Print verbatim the opening line of the material and every subsequent line through the one containing "than it did.".

——————————

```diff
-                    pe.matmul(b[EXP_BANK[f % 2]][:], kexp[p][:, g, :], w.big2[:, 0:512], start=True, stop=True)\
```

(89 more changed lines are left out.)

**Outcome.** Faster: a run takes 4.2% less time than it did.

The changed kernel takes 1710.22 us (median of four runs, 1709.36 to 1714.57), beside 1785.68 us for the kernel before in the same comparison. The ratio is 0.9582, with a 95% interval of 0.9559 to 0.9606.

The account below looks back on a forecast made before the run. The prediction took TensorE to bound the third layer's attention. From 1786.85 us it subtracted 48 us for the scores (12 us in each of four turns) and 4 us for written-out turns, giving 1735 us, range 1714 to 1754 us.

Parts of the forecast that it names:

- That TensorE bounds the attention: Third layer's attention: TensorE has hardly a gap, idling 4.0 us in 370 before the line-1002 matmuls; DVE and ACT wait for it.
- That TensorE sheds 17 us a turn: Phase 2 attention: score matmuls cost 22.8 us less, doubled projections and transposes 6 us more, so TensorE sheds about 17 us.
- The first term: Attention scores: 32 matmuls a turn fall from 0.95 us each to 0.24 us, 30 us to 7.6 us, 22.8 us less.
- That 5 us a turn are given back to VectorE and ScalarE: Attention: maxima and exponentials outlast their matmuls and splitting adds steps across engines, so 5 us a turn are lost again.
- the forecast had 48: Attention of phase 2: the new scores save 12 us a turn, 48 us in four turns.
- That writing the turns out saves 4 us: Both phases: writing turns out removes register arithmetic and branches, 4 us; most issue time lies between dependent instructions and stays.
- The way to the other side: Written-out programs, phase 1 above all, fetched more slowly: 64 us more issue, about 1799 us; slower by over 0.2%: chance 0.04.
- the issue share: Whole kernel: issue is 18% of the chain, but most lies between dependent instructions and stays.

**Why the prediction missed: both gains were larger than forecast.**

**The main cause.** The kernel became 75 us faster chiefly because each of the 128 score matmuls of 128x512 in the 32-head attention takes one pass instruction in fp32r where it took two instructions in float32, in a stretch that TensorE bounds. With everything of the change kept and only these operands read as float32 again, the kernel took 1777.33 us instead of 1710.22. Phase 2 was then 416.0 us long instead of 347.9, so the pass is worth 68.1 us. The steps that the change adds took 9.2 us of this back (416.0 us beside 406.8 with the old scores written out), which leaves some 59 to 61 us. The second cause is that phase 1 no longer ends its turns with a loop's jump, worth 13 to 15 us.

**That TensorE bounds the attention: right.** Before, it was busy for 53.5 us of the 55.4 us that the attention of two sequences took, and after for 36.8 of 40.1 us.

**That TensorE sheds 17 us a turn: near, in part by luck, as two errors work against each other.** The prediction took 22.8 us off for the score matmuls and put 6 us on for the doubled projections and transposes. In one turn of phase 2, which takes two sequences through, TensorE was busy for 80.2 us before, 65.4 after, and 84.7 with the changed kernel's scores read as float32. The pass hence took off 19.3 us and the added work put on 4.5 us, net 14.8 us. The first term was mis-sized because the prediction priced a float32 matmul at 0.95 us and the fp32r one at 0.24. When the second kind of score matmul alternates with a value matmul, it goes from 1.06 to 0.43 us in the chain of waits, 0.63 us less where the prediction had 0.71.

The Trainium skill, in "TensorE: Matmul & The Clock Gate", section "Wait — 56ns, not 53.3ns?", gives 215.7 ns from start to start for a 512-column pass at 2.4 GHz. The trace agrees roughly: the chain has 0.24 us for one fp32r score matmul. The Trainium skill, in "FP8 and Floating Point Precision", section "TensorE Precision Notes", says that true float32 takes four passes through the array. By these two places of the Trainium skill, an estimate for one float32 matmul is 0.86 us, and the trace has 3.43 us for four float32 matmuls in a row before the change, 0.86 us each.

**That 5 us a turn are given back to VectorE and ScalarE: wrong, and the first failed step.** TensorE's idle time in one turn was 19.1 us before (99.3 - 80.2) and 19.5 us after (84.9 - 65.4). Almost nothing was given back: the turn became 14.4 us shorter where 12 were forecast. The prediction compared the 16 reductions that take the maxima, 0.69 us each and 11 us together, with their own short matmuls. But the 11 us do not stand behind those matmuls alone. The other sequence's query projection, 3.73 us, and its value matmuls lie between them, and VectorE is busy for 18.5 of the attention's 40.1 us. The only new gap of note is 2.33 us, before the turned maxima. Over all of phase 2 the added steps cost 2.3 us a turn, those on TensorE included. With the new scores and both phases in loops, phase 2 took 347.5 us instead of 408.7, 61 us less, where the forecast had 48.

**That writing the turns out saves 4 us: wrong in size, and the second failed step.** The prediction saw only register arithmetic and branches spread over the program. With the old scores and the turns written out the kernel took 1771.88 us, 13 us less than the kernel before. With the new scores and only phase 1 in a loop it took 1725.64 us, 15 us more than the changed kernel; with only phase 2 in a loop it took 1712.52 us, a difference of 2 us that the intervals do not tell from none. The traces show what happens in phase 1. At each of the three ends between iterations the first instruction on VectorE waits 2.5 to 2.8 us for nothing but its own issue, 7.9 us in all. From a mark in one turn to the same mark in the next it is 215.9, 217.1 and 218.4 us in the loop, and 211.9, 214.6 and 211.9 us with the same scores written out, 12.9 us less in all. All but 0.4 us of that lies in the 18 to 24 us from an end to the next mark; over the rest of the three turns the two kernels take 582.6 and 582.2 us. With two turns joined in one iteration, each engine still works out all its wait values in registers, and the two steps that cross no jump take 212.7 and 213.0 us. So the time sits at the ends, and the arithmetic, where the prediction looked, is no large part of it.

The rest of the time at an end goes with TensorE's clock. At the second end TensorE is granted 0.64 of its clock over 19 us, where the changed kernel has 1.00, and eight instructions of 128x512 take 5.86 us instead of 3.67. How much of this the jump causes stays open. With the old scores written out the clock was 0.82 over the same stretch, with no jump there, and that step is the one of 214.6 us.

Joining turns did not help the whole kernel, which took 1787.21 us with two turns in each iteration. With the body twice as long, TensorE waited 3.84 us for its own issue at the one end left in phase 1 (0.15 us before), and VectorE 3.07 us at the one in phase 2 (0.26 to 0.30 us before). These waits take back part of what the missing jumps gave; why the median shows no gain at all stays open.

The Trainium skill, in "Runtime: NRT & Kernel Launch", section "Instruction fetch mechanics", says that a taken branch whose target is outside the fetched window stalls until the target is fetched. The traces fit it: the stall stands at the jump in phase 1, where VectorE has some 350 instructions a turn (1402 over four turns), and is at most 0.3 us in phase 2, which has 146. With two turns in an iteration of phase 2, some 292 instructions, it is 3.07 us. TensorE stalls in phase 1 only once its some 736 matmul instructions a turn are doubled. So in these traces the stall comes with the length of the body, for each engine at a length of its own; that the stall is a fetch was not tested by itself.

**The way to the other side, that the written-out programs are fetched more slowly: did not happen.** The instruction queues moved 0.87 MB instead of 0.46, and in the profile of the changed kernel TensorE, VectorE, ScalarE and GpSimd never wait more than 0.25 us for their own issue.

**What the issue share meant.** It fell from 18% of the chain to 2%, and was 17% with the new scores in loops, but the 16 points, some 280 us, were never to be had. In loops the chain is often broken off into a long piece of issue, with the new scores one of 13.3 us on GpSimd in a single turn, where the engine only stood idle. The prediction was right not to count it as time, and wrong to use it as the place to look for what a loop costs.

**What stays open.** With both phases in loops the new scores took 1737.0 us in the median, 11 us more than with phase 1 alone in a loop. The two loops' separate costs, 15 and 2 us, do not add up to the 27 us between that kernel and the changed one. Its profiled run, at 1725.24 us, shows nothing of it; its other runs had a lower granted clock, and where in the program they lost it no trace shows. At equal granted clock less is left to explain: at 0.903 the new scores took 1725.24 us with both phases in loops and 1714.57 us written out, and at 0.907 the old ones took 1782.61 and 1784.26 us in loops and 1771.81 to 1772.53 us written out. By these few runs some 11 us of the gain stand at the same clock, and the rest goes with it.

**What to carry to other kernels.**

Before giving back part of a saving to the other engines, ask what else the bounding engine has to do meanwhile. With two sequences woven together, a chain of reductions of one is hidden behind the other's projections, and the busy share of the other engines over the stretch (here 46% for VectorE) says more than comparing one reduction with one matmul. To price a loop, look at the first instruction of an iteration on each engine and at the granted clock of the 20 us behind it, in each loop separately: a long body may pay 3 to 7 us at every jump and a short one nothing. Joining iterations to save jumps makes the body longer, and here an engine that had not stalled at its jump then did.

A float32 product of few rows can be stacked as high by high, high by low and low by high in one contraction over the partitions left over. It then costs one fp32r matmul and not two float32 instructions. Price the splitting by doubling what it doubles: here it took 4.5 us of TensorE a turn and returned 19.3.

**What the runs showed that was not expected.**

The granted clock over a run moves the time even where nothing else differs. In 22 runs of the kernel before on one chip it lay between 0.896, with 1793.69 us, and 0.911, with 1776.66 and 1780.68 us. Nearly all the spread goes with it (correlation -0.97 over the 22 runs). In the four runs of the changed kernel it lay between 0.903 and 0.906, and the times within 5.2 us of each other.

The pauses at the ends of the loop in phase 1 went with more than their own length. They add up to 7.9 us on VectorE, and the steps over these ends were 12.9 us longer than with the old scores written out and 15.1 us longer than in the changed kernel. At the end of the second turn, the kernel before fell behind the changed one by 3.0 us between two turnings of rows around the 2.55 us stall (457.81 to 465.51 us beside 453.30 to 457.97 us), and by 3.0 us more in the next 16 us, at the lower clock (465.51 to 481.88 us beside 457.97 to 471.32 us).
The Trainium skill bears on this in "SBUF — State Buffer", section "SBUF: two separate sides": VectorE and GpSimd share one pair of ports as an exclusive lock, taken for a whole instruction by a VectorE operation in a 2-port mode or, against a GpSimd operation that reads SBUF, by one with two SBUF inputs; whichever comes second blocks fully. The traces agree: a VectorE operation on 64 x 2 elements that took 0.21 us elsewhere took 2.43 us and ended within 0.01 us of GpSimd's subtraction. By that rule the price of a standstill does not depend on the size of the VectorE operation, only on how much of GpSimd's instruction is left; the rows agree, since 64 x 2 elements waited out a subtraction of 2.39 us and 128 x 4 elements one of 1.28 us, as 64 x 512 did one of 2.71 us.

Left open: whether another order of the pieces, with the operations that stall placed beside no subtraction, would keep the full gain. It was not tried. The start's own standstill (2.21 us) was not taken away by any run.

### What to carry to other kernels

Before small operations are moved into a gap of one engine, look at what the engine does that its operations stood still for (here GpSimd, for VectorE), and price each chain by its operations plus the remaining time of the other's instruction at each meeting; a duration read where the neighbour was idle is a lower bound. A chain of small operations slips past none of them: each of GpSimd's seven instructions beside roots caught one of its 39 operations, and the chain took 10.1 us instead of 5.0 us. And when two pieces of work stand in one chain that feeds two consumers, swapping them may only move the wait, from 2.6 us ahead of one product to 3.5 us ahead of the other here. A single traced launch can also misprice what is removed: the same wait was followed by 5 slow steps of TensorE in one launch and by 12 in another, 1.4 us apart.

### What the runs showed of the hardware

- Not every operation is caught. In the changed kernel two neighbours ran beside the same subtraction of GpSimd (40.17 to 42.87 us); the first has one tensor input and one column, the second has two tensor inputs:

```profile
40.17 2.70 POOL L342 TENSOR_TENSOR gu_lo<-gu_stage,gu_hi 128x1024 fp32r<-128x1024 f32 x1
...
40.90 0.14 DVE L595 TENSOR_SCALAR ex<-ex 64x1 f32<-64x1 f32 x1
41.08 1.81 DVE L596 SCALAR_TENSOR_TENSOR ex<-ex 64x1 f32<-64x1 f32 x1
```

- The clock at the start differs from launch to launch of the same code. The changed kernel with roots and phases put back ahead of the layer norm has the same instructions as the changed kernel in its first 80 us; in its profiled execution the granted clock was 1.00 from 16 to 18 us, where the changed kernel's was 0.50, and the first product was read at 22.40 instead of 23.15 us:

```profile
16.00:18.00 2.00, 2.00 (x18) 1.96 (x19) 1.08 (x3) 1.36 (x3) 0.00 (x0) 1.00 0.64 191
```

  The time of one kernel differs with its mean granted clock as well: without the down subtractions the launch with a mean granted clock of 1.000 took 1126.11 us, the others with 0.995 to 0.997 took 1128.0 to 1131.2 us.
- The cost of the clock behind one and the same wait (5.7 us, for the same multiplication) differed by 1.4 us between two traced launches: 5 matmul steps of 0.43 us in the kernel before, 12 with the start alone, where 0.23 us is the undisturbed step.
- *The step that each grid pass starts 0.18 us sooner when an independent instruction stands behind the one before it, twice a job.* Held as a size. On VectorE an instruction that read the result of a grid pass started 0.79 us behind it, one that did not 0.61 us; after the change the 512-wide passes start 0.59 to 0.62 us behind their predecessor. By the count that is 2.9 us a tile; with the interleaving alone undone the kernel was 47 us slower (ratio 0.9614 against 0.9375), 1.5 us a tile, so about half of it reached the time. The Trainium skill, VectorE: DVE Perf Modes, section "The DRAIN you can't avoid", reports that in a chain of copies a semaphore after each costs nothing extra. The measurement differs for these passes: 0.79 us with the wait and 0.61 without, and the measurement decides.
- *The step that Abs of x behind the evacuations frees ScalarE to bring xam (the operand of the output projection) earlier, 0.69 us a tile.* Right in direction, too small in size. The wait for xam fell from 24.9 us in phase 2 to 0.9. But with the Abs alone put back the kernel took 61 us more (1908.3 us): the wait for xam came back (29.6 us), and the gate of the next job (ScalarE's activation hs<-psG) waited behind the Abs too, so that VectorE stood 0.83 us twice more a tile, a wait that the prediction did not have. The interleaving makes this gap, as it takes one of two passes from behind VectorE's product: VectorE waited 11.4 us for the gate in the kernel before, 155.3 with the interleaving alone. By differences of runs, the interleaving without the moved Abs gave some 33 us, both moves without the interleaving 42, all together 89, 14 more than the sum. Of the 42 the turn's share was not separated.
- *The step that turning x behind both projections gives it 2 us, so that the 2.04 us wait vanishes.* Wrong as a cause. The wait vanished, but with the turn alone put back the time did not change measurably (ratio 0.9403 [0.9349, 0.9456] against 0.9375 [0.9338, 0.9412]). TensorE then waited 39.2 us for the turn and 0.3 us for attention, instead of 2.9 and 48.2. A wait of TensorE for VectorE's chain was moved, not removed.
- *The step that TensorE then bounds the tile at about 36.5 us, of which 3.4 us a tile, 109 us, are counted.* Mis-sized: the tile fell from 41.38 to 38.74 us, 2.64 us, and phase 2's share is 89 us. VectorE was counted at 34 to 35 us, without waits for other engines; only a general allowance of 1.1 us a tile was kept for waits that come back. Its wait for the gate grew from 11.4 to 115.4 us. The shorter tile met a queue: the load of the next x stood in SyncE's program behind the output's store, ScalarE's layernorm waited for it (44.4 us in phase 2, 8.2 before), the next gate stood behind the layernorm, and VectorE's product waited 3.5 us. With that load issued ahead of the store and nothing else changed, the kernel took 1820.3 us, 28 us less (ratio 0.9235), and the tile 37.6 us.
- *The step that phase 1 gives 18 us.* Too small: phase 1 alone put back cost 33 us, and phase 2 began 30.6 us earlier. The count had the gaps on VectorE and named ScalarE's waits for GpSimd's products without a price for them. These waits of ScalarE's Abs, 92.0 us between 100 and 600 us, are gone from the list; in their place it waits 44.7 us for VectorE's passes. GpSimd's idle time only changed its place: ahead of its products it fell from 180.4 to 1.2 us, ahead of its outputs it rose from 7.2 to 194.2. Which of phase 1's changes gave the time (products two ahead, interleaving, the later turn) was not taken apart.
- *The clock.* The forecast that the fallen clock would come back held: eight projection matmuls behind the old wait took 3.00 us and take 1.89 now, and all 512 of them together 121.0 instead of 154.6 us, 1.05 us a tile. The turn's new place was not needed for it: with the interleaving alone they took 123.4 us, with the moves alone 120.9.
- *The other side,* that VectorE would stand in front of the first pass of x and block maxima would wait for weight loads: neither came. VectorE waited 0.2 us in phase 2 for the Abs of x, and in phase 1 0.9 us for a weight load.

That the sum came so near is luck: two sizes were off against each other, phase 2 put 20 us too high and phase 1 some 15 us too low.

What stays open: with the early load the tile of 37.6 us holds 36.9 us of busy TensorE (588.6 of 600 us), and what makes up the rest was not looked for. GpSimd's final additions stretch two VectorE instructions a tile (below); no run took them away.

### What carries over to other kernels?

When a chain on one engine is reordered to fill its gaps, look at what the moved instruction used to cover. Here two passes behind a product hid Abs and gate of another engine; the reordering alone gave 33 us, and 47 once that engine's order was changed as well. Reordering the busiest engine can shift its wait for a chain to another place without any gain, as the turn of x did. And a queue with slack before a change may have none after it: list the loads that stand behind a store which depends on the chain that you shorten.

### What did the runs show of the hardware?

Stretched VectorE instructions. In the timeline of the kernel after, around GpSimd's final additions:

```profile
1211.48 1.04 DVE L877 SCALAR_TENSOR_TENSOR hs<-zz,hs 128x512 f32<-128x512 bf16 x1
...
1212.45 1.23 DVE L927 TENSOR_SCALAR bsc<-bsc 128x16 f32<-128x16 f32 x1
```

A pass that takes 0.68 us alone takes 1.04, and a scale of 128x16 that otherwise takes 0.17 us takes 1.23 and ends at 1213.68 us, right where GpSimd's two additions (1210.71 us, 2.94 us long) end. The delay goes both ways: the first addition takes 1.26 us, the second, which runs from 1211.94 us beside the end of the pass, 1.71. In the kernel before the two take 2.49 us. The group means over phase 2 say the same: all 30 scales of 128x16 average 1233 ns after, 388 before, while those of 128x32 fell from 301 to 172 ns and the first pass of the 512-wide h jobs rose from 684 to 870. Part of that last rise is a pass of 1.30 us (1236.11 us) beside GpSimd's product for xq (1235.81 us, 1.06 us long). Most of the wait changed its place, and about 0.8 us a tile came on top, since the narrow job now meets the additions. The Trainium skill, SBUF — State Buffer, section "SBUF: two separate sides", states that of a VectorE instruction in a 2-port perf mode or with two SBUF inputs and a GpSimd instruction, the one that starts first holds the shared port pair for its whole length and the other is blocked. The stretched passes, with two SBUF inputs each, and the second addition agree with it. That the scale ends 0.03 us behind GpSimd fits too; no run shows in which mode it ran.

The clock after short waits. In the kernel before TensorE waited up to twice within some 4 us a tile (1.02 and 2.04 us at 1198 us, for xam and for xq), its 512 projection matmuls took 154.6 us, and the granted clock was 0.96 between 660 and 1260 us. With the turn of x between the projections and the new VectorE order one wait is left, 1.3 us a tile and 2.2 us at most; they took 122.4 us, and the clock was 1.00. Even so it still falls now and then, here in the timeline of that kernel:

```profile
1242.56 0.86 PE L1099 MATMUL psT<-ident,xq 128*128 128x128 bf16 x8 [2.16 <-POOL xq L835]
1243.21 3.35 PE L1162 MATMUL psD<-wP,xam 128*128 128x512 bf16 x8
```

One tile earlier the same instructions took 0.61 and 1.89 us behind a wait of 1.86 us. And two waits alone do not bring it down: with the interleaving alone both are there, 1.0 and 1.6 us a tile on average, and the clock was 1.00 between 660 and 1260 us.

——————————

- **EXERCISE SOLUTION**:
```diff
-                    pe.matmul(b[EXP_BANK[f % 2]][:], kexp[p][:, g, :], w.big2[:, 0:512], start=True, stop=True)\
```

(89 more changed lines are left out.)

**Outcome.** Faster: a run takes 4.2% less time than it did.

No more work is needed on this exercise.